The truth is... It is after having read and enjoyed Sound and Fury, Light in August and As I Lay Dying... that I decided I wanted to read more works from Faulkner. Perhaps not the right choice for me at this point, Absalom, Absalom! seems both more challenging and less satisfying.
Due to the fact that I cannot see much differences between the narrative voices I've encountered so far, at times it seems to me that W.F. is giving us his many drafts of the same story to read, letting us decide what to make of it. I am still curious to see how the whole will appear to me once I reach the end,.. but making my way to there will require some patience.
Ah. Well. I had not realized that you had read those works. If you've read those three (in particular), then
Absalom, Absalom! makes a great deal of sense as the next work to read.
I read Faulkner in an idiosyncratic order which I wish I had not (thus, the first work I read was
As I Lay Dying (which I think was a very good first book of his to read) followed by
Absalom, Absalom! Only then did I read
Light in August, a few other things, and then, many years later
The Sound and the Fury). I should probably re-read all of them but my impression--in retrospect--is that
Absalom, Absalom! is his greatest achievement, followed closely by
The Sound and the Fury, and that the latter is much easier to read, especially once the first part is finished. In a way, if you read The Sound and the Fury backwards, it's almost a blueprint (or perhaps a guide) to how to read
Absalom, Absalom!
Although I am loath to turn to Wikipedia for worthwhile literary criticism, I do think that the entry on
Absalom, Absalom! contains a few insights that are worth considering. Because it's such a complex work, it's hardly reducible to easy summary; nevertheless, the following observations are, I think, helpful.

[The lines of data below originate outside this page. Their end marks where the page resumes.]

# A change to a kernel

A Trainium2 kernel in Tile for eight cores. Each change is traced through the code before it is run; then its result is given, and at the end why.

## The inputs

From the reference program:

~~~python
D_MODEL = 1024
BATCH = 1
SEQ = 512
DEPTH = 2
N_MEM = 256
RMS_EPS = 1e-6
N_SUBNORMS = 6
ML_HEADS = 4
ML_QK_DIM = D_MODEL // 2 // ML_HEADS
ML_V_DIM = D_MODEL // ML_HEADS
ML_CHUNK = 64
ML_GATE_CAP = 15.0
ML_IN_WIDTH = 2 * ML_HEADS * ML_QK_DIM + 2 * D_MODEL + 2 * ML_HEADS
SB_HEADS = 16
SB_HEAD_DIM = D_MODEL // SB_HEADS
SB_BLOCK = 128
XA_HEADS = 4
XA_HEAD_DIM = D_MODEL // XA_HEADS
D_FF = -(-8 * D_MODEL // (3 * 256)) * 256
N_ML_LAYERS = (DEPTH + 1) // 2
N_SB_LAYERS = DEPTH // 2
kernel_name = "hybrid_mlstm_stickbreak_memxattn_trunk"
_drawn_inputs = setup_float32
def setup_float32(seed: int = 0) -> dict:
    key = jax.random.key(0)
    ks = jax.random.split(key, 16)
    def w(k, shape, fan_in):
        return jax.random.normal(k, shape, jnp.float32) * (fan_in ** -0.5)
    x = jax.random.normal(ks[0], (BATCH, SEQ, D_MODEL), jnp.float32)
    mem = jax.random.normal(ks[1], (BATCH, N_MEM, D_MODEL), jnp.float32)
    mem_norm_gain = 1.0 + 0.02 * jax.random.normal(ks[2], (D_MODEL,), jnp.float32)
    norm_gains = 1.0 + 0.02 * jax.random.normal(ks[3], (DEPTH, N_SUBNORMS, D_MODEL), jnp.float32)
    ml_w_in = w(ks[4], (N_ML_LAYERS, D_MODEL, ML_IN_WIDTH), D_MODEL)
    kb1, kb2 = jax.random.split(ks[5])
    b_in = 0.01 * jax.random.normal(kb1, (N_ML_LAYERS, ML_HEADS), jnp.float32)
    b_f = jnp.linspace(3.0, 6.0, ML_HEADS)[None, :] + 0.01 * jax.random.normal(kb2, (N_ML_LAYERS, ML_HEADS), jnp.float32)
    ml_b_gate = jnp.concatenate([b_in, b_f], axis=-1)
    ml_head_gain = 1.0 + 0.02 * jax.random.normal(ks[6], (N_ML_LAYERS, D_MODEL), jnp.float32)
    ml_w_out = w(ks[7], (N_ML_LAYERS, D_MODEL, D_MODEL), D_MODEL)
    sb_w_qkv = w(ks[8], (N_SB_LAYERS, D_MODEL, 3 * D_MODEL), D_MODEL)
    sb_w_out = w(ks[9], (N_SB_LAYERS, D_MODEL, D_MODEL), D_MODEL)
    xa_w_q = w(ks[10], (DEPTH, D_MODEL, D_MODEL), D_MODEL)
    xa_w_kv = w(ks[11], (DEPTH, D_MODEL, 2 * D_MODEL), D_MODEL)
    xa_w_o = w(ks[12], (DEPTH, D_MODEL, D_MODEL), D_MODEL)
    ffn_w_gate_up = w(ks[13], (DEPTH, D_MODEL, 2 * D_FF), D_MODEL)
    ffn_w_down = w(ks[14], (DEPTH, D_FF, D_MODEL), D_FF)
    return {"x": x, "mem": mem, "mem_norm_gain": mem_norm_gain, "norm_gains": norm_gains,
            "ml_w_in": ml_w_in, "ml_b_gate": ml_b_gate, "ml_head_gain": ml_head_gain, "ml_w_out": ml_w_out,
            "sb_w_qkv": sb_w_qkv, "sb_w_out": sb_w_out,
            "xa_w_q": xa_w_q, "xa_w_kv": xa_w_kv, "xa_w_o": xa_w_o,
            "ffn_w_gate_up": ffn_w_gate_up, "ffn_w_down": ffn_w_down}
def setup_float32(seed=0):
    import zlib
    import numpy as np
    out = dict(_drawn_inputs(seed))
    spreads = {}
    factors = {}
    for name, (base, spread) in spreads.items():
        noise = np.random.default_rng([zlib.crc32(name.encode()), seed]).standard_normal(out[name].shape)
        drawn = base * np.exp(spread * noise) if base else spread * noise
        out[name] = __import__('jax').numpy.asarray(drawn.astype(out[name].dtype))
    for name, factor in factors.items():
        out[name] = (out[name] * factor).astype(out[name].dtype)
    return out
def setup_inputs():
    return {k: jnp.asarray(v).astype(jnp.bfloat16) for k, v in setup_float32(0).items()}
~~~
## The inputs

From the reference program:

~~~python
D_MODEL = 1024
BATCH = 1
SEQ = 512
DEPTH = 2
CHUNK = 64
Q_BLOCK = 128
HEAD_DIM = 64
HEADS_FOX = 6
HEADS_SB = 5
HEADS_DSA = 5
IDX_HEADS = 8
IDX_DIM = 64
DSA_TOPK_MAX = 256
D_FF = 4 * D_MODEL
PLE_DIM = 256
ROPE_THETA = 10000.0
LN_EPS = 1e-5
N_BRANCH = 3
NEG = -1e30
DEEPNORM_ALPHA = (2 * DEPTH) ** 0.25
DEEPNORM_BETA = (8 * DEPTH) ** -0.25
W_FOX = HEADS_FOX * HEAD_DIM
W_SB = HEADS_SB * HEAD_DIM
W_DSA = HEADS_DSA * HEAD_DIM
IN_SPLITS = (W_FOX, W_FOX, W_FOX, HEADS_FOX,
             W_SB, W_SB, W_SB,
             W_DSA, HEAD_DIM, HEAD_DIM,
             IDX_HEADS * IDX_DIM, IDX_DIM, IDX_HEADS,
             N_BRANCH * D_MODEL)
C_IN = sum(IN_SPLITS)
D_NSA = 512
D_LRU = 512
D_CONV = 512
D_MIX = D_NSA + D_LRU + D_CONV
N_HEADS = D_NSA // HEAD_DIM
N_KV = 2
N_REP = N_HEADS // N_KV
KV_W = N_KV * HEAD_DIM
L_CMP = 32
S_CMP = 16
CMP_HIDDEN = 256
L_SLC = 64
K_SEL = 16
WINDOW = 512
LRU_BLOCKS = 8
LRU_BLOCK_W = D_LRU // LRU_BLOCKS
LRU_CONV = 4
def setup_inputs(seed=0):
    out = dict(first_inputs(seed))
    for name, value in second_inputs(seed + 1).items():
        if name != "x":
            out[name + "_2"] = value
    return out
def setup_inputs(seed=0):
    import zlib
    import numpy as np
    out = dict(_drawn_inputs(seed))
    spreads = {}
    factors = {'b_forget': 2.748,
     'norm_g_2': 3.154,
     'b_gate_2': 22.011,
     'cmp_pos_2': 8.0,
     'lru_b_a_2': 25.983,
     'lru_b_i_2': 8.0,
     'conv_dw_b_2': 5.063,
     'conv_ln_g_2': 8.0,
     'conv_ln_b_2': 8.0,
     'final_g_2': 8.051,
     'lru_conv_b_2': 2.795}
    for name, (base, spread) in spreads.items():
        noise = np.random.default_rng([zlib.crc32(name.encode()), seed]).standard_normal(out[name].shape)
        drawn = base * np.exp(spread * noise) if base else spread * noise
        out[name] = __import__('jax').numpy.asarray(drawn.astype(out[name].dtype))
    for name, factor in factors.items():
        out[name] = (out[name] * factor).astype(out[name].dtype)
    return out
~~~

"Absalom, Absalom! juxtaposes ostensible fact, informed guesswork, and outright speculation—with the implication that
reconstructions of the past remain irretrievable [my emphasis] and therefore imaginative. Faulkner stated that, although none of the narrators got the facts right since "no one individual can look at truth," a truth exists and that the reader can ultimately know it. Most critics have tried to reconstruct this truth behind the shifting narratives, or to show that such a reconstruction cannot be done with certainty or even to prove that there are factual and logical inconsistencies that cannot be overcome. But some critics have stated that, fictional truth being an oxymoron, it is best to take the story as a given, and regard it on the level of myth and archetype, a fable that allows us to glimpse the deepest levels of the unconscious and thus better understand the people who accept (and are ruled by) that myth—Southerners in general and Quentin Compson in particular.

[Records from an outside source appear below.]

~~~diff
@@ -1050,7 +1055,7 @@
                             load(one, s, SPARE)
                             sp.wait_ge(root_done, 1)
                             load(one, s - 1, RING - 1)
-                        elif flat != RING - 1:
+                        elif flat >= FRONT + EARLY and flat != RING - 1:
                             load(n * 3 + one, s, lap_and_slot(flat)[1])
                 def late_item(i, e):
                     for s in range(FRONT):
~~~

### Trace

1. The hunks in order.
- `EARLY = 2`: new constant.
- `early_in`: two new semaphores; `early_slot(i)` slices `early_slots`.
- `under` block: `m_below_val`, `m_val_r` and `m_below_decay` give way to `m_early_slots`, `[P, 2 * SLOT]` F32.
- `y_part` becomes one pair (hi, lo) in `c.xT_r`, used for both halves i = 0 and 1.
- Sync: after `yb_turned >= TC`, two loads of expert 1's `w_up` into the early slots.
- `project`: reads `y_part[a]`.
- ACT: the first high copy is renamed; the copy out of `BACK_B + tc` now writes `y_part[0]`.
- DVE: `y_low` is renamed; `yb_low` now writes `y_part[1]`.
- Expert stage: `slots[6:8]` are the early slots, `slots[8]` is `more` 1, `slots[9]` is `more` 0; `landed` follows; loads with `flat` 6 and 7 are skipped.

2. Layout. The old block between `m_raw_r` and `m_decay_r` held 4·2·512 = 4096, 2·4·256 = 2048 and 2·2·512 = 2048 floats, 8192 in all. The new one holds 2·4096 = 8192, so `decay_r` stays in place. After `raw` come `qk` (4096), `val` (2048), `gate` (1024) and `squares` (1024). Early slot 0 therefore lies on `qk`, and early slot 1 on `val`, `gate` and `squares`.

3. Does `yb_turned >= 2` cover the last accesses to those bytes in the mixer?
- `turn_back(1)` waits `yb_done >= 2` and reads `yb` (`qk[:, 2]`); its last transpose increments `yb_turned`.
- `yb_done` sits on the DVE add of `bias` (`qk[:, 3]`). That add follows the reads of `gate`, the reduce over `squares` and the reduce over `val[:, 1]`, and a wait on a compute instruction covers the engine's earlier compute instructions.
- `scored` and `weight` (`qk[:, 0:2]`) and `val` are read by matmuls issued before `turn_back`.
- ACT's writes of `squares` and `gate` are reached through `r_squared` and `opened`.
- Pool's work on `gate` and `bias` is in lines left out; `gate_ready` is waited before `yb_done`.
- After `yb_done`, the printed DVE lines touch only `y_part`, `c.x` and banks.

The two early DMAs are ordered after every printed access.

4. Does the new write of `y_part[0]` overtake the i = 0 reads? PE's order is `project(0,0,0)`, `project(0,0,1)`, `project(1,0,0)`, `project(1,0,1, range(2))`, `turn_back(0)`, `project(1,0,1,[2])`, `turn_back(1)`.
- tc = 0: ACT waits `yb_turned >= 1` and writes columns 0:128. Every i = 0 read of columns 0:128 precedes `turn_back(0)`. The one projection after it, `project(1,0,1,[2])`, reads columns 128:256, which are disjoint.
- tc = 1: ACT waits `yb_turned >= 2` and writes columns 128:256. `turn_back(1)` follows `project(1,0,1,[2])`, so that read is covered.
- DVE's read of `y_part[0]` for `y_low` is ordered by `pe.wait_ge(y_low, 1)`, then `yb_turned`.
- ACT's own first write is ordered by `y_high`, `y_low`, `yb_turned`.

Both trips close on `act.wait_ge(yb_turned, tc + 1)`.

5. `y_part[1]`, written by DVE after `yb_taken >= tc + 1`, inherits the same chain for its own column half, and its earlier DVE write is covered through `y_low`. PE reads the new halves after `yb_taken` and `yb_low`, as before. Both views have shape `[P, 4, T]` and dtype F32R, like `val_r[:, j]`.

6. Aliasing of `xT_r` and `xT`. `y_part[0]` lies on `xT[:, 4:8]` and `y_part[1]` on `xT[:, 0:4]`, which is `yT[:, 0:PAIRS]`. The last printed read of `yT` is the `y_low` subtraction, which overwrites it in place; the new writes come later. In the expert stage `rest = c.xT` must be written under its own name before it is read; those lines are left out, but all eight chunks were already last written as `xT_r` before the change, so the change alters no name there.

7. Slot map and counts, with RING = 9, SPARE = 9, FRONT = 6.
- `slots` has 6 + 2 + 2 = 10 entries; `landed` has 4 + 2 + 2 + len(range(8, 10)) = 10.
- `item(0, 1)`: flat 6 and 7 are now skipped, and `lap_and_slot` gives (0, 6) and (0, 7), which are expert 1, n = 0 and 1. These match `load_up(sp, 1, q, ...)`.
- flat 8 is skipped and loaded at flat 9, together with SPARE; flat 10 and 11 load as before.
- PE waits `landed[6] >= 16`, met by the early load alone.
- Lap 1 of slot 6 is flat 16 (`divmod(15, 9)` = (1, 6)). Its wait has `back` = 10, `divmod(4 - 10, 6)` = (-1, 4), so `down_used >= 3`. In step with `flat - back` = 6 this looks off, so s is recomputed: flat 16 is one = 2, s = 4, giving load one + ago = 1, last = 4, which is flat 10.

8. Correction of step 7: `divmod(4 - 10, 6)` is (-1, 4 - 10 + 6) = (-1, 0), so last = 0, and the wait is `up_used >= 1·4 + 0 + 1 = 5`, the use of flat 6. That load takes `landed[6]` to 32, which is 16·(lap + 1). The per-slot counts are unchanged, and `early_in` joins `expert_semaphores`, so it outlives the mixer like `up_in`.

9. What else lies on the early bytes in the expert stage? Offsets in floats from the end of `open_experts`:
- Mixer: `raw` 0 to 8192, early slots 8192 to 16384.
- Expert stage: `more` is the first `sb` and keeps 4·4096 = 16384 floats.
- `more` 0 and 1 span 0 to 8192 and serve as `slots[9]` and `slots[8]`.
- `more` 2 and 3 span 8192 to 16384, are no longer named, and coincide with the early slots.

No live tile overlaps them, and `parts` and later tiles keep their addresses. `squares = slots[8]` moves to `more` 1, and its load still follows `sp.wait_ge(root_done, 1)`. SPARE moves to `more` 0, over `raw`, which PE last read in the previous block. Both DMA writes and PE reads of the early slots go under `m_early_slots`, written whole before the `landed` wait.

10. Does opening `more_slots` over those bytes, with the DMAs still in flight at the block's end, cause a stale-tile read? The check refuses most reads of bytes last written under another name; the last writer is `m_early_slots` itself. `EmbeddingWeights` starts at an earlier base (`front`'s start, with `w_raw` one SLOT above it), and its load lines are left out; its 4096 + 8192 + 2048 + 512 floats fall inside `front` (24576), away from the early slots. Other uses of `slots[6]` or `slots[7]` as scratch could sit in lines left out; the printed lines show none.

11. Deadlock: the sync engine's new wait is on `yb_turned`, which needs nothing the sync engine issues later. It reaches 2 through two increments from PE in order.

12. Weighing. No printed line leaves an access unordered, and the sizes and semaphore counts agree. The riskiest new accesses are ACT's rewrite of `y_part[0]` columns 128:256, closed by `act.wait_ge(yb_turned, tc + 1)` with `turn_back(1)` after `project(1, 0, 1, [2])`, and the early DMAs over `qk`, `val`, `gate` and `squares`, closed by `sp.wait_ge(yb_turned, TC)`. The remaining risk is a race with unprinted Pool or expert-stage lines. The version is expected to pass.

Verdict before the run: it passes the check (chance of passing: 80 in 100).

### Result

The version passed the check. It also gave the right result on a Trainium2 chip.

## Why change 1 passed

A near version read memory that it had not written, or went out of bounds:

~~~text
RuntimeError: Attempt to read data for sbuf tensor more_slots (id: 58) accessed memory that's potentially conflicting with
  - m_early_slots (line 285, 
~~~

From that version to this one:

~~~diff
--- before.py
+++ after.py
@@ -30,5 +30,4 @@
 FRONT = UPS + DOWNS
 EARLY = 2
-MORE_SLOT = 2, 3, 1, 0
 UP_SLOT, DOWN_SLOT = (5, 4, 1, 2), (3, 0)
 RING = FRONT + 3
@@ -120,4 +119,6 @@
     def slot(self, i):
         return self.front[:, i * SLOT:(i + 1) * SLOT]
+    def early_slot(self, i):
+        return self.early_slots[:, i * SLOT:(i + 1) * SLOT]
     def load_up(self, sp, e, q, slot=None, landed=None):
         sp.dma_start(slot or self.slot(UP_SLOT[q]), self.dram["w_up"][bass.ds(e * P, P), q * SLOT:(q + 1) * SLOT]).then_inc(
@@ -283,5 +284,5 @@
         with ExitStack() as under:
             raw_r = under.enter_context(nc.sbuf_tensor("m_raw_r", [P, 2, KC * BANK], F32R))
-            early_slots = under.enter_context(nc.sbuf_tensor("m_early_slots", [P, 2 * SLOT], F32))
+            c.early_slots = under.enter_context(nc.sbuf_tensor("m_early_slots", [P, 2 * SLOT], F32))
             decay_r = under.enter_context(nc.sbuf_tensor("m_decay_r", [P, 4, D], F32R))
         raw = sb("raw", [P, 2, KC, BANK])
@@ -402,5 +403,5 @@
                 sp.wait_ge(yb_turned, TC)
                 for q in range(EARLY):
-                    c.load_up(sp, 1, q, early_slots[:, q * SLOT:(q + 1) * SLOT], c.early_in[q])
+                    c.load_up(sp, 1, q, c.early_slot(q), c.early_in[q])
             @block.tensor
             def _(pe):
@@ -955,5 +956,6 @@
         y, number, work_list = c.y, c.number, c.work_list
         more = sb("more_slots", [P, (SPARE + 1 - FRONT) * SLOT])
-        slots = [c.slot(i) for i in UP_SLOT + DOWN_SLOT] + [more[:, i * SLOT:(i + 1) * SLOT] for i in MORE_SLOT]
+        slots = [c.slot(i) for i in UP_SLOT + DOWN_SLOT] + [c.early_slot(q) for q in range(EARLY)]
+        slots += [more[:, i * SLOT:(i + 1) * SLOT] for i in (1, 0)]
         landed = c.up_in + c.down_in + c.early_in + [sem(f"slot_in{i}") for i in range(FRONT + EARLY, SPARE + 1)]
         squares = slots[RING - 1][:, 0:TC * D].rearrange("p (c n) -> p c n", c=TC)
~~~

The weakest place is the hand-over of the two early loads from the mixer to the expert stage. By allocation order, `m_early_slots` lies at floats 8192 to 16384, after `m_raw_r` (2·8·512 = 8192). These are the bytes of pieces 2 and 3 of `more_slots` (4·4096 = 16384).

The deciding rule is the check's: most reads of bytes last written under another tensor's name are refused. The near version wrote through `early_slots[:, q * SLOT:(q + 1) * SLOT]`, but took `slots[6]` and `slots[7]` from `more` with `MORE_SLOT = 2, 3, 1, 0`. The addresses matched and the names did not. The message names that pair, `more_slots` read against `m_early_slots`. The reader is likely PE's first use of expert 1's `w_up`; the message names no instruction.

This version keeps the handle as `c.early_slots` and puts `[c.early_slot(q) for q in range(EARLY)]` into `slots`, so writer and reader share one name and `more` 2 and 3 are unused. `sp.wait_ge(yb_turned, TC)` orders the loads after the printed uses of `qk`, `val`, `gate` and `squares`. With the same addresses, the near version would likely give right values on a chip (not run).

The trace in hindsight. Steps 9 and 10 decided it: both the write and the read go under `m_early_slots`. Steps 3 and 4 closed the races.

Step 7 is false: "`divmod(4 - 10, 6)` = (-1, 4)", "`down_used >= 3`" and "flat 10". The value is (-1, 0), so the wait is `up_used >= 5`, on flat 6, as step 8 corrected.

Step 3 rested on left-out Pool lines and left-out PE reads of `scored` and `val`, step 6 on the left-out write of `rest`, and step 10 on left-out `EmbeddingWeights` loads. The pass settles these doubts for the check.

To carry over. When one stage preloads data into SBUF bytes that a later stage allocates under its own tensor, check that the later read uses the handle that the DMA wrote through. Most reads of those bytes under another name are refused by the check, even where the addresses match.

By using various narrators expressing their interpretations, the novel alludes to the historical cultural zeitgeist of Faulkner's South, where the past is always present and constantly in states of revision by the people who tell and retell the story over time; it thus also explores the process of myth-making and the questioning of truth."
I disagree with Faulkner. I do not think a single truth exists. I think there is a truth that exists for each character that is different for every other character. We are all imprisoned, to an extent, by our positions and our viewpoints and so our truths (and our knowledge) may overlap. But "turth" will never be the same thing for any two people. And I think that
Absalom, Absalom! is the perfect example of that.